Pola makan yang kaya nutrisi penting seperti kalsium, vitamin D, zat besi, protein, omega-3... akan membantu wanita tetap sehat dan hidup lebih lama.
Vitamin C berperan penting dalam kesehatan wanita. (Sumber: Adobe Stock) |
Folat
Folat adalah nutrisi penting yang harus disertakan setiap wanita dalam menu hariannya. Nutrisi ini membantu meningkatkan kesehatan jantung, fungsi saraf, kesehatan kulit dan mata, pencernaan, sirkulasi darah, dan produksi energi.
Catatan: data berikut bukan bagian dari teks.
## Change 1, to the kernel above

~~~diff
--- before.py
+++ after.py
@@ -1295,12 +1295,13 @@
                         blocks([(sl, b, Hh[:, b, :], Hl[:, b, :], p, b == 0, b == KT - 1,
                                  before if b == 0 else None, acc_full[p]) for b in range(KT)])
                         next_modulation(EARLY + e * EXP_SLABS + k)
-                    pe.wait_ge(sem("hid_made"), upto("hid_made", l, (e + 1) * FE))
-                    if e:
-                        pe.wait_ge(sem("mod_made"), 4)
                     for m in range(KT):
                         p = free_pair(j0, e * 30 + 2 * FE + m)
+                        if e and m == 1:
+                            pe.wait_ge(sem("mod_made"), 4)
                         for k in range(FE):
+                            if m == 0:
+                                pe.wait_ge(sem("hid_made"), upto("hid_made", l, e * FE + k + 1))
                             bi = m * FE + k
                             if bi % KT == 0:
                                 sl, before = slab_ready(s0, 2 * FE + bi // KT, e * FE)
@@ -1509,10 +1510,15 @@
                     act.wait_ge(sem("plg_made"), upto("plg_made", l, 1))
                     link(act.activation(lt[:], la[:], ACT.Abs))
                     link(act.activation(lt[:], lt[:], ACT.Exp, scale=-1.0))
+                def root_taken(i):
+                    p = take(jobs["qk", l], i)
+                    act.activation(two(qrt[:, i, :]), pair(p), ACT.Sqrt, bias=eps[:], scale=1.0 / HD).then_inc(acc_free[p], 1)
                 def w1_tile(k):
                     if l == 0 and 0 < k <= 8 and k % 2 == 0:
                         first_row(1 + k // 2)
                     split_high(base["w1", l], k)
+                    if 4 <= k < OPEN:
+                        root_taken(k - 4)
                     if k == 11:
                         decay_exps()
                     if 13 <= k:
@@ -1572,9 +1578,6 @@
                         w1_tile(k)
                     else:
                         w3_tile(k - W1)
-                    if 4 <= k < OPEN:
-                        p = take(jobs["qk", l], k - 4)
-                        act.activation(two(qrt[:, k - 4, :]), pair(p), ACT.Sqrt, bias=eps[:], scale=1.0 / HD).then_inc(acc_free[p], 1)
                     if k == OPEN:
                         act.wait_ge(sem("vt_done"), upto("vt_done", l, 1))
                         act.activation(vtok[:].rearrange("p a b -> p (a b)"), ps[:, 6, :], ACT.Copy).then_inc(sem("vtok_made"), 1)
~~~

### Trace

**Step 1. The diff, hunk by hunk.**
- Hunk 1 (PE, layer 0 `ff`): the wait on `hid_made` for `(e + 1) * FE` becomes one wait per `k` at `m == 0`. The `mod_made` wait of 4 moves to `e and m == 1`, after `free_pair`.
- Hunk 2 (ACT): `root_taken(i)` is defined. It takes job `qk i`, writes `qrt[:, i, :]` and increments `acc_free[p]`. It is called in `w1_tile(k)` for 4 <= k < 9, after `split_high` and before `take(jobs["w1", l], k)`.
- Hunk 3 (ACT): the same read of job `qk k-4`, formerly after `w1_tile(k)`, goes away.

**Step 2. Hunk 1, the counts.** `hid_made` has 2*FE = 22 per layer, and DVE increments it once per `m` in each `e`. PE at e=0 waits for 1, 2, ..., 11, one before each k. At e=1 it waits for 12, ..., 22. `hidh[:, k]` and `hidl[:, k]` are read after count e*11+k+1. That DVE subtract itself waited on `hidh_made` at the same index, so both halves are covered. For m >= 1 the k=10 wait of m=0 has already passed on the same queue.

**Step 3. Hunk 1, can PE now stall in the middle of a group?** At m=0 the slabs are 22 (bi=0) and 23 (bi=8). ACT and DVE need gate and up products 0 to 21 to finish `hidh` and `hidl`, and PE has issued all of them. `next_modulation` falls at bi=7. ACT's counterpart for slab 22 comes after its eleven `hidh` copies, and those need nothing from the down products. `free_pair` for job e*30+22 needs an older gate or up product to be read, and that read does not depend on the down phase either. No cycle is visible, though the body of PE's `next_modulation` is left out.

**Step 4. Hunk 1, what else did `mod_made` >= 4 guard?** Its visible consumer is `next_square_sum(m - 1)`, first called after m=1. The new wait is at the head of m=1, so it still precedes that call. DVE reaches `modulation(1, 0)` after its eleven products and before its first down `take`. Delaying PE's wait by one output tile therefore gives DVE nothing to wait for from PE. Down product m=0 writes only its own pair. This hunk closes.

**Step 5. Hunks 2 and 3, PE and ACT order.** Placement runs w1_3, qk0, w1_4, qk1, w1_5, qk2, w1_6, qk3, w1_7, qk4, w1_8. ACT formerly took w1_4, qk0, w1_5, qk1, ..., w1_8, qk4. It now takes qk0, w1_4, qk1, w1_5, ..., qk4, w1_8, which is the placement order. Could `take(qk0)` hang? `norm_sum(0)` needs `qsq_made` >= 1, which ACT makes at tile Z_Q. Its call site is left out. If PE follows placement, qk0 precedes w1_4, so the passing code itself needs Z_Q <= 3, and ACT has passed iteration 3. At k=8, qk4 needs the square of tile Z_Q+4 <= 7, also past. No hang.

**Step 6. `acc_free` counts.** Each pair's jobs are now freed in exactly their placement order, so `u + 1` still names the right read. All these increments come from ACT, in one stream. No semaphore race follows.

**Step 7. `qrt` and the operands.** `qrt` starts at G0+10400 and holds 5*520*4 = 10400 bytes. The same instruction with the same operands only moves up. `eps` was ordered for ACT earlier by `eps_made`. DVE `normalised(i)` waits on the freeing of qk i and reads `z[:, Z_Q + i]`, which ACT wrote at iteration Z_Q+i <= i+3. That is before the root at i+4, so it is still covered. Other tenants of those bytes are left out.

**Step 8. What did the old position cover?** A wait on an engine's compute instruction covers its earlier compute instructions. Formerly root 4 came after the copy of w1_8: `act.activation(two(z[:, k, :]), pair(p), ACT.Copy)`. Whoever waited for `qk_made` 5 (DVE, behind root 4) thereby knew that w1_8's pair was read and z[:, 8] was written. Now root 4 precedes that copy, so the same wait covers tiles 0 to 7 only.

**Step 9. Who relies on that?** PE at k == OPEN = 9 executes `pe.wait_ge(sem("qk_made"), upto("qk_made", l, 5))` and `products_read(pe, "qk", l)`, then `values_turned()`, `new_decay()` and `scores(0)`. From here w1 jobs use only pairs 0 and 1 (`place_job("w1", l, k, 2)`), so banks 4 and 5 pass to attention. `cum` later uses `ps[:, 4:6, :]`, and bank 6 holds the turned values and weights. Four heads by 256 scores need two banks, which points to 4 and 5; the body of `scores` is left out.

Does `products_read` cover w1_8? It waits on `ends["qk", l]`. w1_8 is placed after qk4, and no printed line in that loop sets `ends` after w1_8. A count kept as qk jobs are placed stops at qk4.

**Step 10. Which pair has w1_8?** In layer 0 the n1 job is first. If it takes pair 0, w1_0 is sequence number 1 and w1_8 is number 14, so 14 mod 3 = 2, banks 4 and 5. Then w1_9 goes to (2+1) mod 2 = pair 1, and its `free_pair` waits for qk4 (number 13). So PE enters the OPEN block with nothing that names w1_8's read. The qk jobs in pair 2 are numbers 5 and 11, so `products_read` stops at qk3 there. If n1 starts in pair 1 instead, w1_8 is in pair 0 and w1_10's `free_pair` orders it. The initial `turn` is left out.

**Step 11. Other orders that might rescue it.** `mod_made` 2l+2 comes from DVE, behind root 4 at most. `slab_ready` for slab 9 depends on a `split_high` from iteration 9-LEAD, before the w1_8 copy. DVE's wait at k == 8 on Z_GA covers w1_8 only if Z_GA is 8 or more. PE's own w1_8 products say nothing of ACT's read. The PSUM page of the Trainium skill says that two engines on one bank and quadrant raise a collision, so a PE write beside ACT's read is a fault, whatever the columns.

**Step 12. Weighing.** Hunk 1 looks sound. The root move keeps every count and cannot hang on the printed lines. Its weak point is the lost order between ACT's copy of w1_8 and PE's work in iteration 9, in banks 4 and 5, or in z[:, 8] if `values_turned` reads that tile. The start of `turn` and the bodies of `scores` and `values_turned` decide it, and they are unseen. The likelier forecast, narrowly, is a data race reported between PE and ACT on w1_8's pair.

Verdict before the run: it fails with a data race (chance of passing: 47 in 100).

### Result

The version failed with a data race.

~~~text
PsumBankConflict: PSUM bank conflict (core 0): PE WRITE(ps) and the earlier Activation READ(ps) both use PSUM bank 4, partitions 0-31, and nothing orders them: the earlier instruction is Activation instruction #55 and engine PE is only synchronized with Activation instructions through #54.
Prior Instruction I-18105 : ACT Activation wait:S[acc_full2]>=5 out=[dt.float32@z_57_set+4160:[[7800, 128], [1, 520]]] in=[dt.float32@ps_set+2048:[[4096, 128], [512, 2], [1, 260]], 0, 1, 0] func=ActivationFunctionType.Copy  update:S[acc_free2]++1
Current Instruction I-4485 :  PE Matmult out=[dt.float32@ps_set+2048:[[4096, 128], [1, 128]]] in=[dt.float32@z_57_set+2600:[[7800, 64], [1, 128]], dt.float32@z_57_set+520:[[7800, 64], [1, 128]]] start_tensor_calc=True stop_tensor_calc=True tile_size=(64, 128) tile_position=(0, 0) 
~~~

Para ahli kesehatan menganjurkan agar ibu hamil mengonsumsi suplemen folat karena dapat mengurangi risiko cacat lahir pada bayi baru lahir.
Folat dapat dikonsumsi dalam bentuk sayuran berdaun hijau, kacang-kacangan, sereal yang diperkaya, dan buah jeruk.
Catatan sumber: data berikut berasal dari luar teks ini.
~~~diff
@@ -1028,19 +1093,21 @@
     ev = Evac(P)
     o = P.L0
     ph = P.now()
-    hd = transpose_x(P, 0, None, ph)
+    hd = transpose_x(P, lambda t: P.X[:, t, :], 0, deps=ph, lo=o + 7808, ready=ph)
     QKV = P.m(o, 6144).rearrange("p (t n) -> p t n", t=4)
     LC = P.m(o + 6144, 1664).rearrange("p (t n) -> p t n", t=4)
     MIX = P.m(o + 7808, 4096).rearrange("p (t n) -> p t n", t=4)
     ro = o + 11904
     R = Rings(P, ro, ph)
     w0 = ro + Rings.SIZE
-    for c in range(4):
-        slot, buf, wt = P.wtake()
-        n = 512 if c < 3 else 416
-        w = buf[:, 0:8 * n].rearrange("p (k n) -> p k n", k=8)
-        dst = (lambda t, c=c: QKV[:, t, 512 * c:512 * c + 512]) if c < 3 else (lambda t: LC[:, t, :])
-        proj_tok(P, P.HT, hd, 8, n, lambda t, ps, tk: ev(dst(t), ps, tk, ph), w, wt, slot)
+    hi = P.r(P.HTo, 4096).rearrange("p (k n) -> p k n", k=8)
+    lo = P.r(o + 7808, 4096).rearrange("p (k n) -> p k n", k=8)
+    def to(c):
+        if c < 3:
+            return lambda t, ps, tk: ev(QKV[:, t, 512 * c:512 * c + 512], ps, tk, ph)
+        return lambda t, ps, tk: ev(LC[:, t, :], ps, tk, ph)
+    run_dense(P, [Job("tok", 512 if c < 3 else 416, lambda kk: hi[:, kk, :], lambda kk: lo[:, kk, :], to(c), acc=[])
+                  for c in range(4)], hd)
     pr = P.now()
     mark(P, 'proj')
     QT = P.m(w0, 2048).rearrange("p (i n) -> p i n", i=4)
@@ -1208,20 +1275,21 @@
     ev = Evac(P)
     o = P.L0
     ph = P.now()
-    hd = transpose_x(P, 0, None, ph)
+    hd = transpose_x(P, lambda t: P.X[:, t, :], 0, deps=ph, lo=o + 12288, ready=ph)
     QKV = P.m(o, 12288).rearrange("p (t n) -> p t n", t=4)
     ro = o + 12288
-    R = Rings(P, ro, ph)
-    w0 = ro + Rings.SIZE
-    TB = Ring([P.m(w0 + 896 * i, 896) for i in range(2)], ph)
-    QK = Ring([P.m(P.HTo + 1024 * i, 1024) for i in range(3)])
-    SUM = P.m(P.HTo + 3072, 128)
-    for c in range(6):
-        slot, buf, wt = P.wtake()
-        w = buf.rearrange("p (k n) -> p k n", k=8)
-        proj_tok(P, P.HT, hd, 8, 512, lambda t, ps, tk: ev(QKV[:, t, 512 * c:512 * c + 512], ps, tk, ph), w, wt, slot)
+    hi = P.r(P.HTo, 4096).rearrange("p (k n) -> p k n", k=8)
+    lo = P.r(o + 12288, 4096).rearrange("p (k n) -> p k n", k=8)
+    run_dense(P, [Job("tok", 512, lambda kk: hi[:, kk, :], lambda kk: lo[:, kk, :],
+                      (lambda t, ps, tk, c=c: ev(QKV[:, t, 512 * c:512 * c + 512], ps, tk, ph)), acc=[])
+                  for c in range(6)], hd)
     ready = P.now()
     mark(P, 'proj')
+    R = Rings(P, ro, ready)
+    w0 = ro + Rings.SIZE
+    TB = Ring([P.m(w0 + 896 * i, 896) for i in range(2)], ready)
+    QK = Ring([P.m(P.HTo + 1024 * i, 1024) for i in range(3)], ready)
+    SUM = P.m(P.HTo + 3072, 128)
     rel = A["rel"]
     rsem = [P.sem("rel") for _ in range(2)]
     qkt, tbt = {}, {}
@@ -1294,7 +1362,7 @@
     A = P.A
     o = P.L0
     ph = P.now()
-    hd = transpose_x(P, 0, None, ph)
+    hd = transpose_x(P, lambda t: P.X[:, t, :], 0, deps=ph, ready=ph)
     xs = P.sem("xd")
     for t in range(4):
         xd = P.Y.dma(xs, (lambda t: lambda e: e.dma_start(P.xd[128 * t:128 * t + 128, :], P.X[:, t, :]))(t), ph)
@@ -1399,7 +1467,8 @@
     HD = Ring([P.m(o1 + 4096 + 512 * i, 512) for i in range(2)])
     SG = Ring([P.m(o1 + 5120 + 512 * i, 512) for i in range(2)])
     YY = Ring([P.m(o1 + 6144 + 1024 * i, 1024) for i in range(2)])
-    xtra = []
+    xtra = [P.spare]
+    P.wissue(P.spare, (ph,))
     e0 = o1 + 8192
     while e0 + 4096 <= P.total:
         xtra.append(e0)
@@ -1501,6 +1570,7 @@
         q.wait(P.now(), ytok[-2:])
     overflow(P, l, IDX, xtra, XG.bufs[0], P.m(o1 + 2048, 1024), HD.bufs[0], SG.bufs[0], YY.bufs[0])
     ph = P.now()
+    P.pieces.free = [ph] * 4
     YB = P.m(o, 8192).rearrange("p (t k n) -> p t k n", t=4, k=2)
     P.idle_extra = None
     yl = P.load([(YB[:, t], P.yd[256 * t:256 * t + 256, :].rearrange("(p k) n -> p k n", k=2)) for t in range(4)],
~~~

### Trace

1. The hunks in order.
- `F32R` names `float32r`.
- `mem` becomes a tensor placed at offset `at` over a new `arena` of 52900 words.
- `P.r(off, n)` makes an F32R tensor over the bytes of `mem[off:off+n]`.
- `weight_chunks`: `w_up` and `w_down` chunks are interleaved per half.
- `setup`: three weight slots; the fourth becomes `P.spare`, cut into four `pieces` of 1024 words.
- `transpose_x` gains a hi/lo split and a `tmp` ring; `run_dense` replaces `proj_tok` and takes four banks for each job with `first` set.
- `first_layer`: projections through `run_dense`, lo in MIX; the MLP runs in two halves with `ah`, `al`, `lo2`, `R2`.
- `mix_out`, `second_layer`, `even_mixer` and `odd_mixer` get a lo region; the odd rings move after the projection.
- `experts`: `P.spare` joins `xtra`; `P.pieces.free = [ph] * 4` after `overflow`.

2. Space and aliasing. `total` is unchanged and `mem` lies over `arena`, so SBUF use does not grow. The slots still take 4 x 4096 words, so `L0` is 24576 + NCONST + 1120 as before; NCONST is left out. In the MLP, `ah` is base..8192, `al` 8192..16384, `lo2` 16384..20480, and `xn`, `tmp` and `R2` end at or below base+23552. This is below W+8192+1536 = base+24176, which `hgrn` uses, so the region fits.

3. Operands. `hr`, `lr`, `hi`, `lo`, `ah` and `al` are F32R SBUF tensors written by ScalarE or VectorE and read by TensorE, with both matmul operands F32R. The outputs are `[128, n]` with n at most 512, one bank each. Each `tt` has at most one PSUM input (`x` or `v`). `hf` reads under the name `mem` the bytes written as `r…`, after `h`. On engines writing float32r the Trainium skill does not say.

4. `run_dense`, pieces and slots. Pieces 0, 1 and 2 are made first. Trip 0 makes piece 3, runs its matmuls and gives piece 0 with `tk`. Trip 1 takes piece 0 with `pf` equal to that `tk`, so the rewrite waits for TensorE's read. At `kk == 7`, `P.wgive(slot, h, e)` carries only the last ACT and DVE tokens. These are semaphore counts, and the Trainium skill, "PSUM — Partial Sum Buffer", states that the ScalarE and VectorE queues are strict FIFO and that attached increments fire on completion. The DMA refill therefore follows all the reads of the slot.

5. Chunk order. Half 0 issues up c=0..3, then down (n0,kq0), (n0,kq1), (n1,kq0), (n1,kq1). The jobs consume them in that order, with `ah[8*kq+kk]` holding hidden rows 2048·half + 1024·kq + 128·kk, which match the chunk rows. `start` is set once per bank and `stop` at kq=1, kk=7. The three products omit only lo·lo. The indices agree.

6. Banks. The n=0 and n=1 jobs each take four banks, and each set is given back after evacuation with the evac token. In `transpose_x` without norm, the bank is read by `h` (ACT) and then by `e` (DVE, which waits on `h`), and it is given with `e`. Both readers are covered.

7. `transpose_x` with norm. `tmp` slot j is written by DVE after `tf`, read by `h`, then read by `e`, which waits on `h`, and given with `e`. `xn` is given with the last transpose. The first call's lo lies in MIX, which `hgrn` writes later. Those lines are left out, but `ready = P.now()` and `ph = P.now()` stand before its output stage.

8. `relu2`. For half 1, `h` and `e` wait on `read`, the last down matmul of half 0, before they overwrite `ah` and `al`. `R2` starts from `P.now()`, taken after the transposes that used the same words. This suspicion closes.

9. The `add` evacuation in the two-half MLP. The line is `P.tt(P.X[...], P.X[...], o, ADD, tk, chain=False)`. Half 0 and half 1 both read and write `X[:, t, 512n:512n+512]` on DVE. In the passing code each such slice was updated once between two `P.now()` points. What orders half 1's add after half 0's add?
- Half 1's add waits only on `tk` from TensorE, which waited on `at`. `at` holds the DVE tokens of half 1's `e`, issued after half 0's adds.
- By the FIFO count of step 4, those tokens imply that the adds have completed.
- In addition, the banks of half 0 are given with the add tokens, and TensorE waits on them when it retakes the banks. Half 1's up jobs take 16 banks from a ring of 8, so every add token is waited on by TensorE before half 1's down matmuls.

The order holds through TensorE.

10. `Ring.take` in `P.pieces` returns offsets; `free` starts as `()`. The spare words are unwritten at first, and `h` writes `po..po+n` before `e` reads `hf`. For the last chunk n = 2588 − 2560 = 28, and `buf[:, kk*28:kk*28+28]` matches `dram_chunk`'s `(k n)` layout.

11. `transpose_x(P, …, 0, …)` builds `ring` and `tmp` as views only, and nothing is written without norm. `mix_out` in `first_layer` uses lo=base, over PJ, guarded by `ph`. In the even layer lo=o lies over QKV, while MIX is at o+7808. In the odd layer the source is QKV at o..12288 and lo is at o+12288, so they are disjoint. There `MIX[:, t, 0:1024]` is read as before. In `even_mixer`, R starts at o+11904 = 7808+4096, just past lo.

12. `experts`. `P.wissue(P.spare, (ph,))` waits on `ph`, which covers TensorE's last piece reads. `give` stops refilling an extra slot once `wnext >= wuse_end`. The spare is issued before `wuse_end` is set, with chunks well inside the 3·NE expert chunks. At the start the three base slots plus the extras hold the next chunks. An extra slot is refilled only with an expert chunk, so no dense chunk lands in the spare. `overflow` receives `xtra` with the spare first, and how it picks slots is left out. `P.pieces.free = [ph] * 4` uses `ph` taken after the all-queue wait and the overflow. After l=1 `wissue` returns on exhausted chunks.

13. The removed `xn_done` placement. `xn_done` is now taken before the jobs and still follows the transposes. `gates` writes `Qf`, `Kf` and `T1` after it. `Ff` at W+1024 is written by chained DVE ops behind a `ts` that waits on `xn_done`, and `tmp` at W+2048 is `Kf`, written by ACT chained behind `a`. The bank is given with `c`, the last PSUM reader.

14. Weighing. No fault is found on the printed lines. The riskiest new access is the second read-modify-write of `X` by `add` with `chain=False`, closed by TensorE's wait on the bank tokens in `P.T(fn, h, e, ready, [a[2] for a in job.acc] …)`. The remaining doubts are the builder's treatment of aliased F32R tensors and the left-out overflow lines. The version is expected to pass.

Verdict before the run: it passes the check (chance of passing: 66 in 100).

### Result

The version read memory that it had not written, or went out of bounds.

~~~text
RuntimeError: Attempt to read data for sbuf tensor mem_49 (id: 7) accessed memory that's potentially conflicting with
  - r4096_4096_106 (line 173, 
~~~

Anda juga dapat mengonsumsi suplemen folat tetapi hanya setelah berkonsultasi dengan spesialis.
Kalsium
Kalsium penting untuk menjaga kekuatan tulang dan gigi. Wanita, terutama di usia paruh baya, berisiko lebih tinggi terkena osteoporosis, yang ditandai dengan tulang rapuh dan lemah.
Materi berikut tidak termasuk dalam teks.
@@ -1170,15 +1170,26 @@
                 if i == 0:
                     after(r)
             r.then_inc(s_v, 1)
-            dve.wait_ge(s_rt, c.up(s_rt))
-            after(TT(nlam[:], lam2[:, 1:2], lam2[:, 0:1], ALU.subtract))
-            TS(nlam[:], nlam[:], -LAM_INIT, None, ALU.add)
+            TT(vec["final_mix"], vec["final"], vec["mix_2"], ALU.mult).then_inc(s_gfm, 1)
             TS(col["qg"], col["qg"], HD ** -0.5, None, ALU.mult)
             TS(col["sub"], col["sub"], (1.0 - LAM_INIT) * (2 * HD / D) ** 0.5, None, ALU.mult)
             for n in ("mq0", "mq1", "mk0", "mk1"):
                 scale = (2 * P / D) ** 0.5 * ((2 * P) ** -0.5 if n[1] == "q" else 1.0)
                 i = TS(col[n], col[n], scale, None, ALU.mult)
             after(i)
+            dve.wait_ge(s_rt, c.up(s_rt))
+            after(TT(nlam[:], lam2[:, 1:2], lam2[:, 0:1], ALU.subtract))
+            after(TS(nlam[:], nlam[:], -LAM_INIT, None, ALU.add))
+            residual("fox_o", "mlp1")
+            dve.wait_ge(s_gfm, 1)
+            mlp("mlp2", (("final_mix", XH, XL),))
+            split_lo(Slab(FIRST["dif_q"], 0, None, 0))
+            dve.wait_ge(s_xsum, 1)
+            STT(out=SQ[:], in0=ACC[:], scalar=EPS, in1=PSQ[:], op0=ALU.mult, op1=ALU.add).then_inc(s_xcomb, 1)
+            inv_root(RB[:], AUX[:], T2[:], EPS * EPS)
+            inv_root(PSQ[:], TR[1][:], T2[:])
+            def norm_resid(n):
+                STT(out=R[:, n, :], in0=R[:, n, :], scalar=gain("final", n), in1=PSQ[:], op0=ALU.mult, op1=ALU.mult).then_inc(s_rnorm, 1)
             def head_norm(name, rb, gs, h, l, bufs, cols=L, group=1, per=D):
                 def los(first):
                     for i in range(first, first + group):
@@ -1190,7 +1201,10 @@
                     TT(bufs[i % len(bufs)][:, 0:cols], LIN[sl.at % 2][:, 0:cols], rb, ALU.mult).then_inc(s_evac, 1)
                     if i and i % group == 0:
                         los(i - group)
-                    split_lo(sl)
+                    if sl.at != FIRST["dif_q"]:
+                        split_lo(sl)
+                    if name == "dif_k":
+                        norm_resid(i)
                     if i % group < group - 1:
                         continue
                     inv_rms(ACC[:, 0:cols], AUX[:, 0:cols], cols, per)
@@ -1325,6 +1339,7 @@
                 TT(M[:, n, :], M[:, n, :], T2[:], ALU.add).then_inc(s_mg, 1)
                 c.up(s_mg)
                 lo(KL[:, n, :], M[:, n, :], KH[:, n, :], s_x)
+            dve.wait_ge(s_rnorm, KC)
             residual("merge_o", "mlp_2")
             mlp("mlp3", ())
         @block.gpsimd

Oleh karena itu, suplementasi kalsium yang memadai sangat penting bagi wanita. Kalsium banyak terkandung dalam sumber-sumber seperti susu, yogurt, keju...
Bagi para vegan, mereka dapat memilih susu nabati dan sayuran berdaun hijau seperti kangkung dan bayam.
Vitamin D
Vitamin D sangat penting untuk penyerapan kalsium, fungsi kekebalan tubuh dan kesehatan secara keseluruhan, bertindak sebagai hormon dalam tubuh wanita.
Anda dapat menghabiskan waktu di bawah sinar matahari pagi atau sore hari untuk menyerap vitamin D. Selain itu, untuk mendapatkan vitamin D dalam pola makan Anda, Anda dapat mengonsumsi produk susu dan ikan berlemak.
Besi
Zat besi merupakan nutrisi penting lainnya yang dibutuhkan untuk menjaga kesehatan darah dan membantu mencegah anemia. Jika Anda kekurangan zat besi, Anda mungkin mengalami kelelahan dan kelemahan.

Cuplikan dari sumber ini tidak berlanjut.